From: Ben Greear <greearb_at_candelatech.com>
Date: Tue, 20 Mar 2018 16:27:54 -0700

On 03/20/2018 04:22 PM, Ben Greear wrote:
> On 03/20/2018 04:14 PM, Daniel Stenberg wrote:
>> On Tue, 20 Mar 2018, Ben Greear wrote:
>>
>>>> This new logic updates the rate limit "window" to be no shorter than the
>>>> last three seconds and only updating the timestamps for this when
>>>> switching between the states TOOFAST/PERFORM.
>>>
>>> As far as I can tell, this patch is broken. I am downloading a 20MB file using ftp, with a program compiled against lib-curl. With this patch, download
>>> spikes to 150Mbps (or probably higher, depending on resolution), and then has a long pause for the next URL (that pause might be caused by my own rate-ctrl
>>> across URLs).
>>
>> Yeah, this fix basically reversed the problem and https://github.com/curl/curl/issues/2406 was subsequently filed, although phrased more like a discusssion.
>>
>> I think I need to backpedal a bit and make the period to check be something like 500 milliseconds or something. At least not longer than a second I think.
>>
>>> And/or, what speed showed the previous problem you are trying to fix?
>>
>> The previous problem was that for high speed transfers on for example localhost, it could do the second check the same millisecond as the previous which made
>> the delta time to be zero, thus not limiting it at all.
>>
>> Zero was wrong and 3000 milliseconds is wrong in the other direction...
>
> So, how about 1ms?
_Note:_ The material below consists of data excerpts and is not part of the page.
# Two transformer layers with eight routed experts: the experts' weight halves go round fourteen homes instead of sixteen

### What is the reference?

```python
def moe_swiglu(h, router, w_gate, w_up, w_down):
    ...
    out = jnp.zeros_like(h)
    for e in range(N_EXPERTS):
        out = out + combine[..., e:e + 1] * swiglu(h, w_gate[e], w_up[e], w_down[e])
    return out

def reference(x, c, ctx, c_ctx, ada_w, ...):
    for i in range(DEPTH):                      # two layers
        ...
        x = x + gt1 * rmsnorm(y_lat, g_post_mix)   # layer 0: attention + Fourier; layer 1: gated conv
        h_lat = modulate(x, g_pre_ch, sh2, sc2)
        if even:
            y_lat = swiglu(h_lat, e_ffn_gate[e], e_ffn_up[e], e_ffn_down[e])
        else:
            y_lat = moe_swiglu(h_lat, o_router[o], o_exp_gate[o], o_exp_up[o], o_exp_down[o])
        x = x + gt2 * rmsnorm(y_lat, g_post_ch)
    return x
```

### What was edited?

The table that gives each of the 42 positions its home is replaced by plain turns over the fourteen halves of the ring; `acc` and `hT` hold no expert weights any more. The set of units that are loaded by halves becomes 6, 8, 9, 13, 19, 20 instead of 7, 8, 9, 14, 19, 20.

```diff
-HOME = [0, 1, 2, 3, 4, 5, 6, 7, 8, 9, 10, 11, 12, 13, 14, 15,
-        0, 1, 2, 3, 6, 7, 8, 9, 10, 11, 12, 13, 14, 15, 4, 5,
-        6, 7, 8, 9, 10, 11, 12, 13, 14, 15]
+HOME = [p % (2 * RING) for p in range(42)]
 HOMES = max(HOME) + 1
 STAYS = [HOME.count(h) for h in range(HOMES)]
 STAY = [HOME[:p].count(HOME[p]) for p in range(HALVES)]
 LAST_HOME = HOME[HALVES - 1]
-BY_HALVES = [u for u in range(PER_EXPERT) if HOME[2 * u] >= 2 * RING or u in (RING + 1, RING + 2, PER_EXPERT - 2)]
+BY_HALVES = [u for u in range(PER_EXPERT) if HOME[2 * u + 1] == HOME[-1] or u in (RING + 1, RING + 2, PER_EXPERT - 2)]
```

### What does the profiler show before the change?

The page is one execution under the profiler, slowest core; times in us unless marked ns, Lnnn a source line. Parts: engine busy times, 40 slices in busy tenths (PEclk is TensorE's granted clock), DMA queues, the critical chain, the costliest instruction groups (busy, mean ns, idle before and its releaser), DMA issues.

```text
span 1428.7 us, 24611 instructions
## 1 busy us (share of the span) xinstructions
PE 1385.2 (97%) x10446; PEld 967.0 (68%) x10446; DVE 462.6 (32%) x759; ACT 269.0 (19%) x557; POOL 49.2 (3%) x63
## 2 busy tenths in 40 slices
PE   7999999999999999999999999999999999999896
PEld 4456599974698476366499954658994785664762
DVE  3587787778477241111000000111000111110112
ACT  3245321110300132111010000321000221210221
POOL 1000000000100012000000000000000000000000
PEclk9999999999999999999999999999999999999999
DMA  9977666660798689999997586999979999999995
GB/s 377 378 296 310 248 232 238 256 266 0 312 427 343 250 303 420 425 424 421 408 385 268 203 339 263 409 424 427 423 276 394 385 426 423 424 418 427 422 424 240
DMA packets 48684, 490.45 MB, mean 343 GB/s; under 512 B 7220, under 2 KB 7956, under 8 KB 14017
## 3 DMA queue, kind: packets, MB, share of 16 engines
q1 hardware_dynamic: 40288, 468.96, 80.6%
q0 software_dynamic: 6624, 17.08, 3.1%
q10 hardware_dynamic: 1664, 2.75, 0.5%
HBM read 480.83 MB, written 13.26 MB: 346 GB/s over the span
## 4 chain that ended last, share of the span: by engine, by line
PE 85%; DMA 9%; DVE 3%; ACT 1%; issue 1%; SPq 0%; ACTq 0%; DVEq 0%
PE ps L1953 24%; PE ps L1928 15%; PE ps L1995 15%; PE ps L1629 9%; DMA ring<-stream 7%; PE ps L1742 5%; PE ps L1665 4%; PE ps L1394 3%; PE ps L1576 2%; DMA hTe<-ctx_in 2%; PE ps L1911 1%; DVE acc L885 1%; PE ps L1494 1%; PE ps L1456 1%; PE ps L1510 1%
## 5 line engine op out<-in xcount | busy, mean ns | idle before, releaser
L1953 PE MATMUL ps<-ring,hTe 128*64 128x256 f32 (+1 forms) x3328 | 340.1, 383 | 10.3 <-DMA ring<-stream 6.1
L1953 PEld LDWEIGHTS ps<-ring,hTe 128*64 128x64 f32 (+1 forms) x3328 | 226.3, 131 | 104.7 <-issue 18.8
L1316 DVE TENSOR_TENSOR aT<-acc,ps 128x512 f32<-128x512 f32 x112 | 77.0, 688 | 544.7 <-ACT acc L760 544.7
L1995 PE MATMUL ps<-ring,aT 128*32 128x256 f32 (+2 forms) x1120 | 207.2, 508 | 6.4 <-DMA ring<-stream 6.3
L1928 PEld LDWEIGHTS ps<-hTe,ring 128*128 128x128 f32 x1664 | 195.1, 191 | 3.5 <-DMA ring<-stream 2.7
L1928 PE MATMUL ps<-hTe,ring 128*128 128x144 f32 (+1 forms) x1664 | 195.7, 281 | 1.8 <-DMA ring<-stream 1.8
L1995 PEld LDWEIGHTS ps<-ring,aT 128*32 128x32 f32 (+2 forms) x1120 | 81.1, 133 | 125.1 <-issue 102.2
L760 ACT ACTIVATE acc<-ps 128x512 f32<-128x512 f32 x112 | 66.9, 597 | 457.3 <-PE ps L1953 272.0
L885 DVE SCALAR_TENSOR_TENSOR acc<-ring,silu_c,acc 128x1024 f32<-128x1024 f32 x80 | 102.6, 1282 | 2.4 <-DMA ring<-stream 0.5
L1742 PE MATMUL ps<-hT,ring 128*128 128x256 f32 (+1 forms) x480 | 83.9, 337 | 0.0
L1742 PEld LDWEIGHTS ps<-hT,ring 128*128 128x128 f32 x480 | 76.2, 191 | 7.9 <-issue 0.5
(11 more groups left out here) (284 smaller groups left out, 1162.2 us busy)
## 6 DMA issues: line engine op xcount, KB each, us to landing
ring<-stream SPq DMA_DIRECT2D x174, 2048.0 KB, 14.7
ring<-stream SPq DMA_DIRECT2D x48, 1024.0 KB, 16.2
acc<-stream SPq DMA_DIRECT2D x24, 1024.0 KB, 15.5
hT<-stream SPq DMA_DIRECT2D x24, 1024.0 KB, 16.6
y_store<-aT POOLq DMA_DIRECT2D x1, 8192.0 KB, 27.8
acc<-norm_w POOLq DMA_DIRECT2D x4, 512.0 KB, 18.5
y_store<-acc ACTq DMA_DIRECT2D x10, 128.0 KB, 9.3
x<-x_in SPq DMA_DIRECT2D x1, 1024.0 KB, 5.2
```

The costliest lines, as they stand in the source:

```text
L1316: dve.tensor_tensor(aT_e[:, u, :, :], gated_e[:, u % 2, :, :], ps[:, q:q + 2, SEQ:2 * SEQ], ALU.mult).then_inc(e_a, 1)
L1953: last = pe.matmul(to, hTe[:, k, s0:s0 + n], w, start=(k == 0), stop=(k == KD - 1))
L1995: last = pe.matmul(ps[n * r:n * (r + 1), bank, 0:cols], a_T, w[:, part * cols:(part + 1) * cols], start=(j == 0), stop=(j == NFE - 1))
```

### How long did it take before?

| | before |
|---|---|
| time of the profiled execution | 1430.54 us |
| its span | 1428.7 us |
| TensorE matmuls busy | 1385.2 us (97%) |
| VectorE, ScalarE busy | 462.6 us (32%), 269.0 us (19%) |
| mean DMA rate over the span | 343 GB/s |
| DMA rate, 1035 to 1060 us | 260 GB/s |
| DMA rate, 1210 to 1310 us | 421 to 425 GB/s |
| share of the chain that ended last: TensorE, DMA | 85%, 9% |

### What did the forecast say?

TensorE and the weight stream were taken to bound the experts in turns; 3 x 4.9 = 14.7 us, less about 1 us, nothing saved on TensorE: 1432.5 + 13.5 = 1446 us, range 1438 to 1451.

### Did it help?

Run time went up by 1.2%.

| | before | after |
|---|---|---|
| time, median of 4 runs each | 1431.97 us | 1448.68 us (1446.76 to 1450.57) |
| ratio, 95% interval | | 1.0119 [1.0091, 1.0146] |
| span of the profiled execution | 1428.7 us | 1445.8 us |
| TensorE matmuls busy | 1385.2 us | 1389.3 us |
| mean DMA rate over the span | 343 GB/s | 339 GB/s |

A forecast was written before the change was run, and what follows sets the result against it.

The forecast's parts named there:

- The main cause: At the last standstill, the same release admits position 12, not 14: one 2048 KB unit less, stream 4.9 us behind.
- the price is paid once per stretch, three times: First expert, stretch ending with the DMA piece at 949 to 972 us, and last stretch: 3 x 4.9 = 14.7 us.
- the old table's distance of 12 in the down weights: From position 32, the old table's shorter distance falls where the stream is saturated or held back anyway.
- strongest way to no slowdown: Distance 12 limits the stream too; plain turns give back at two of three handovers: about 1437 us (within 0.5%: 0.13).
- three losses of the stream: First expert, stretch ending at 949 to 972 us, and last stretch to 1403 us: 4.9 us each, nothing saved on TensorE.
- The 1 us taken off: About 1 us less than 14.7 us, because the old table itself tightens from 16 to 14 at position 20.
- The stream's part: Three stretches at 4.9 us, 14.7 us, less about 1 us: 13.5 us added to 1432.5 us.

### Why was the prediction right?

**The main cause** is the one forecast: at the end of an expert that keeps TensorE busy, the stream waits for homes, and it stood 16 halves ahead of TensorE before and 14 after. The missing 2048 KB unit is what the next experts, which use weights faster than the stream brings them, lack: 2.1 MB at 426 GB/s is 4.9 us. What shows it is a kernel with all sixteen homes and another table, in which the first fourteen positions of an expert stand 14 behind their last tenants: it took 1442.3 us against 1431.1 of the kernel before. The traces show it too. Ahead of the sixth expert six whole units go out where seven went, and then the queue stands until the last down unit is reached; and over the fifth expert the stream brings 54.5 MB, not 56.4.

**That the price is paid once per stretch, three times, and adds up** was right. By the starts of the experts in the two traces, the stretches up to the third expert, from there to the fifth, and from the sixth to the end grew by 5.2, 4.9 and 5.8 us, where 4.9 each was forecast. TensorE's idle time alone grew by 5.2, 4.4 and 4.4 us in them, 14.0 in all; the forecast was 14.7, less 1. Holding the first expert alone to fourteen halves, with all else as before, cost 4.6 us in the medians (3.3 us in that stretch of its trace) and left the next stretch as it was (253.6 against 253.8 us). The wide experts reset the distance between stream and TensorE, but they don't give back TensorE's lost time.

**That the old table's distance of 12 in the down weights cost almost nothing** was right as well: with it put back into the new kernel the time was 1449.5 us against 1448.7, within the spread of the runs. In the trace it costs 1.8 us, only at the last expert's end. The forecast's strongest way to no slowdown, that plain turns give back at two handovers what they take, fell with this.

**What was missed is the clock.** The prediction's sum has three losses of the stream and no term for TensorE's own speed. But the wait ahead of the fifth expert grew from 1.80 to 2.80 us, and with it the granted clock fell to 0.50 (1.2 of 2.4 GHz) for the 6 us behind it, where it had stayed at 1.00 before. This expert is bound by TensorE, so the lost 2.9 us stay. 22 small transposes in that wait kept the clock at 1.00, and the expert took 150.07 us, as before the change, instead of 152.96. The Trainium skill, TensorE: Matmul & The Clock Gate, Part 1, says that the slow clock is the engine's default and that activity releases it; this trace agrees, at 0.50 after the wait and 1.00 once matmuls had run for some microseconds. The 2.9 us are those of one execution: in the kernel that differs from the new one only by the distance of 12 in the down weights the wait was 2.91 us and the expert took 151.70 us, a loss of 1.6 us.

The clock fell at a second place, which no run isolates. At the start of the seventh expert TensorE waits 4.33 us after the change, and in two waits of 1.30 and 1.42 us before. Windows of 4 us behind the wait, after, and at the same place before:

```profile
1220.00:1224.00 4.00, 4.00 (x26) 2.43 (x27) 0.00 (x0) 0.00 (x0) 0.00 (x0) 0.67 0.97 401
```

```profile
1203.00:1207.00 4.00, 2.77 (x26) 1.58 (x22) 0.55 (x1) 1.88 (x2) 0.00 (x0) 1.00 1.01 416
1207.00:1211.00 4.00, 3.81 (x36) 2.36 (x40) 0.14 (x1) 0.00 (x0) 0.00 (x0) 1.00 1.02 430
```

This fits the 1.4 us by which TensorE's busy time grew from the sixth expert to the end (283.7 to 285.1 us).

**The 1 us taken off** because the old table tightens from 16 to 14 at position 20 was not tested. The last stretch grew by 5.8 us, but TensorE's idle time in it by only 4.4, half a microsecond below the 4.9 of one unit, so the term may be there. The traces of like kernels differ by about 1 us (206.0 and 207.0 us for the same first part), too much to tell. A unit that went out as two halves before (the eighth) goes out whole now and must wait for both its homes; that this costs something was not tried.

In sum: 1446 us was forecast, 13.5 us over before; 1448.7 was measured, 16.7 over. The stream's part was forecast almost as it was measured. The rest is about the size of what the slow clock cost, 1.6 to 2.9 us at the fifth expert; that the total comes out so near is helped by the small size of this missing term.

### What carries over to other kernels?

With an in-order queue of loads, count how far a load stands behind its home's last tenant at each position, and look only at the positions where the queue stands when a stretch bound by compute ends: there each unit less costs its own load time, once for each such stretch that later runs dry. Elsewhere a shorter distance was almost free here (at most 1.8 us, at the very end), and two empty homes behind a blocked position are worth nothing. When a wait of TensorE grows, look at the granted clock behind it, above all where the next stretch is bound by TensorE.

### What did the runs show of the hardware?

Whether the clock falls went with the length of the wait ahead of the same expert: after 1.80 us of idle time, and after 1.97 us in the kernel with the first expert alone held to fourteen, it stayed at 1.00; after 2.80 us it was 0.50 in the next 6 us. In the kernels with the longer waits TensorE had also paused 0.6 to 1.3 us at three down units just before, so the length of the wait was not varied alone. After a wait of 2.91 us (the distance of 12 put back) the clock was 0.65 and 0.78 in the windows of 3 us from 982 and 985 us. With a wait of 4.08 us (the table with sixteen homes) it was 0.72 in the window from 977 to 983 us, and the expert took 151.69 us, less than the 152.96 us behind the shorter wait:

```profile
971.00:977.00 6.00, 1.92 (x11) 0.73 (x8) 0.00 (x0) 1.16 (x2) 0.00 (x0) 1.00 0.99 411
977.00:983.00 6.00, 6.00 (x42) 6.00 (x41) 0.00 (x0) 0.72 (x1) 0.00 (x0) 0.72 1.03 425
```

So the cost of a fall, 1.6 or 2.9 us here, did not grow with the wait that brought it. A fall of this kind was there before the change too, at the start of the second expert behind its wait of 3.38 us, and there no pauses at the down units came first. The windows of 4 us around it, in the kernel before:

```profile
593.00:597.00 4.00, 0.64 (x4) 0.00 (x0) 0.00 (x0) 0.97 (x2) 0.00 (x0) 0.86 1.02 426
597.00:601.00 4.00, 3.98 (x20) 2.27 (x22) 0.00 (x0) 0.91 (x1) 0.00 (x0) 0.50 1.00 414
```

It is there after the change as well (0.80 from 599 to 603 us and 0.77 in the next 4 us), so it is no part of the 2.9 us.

That will likely be precise enough, and you should be able to
> do the math such that rounding errors are not too bad. 500ms is a very long time
> in the realm of 1 and 10Gbps networks....
>
> I didn't actually look at the math in your rate-limiting code, but I've been using 1ms
> time intervals for such stuff for years and it works well for me...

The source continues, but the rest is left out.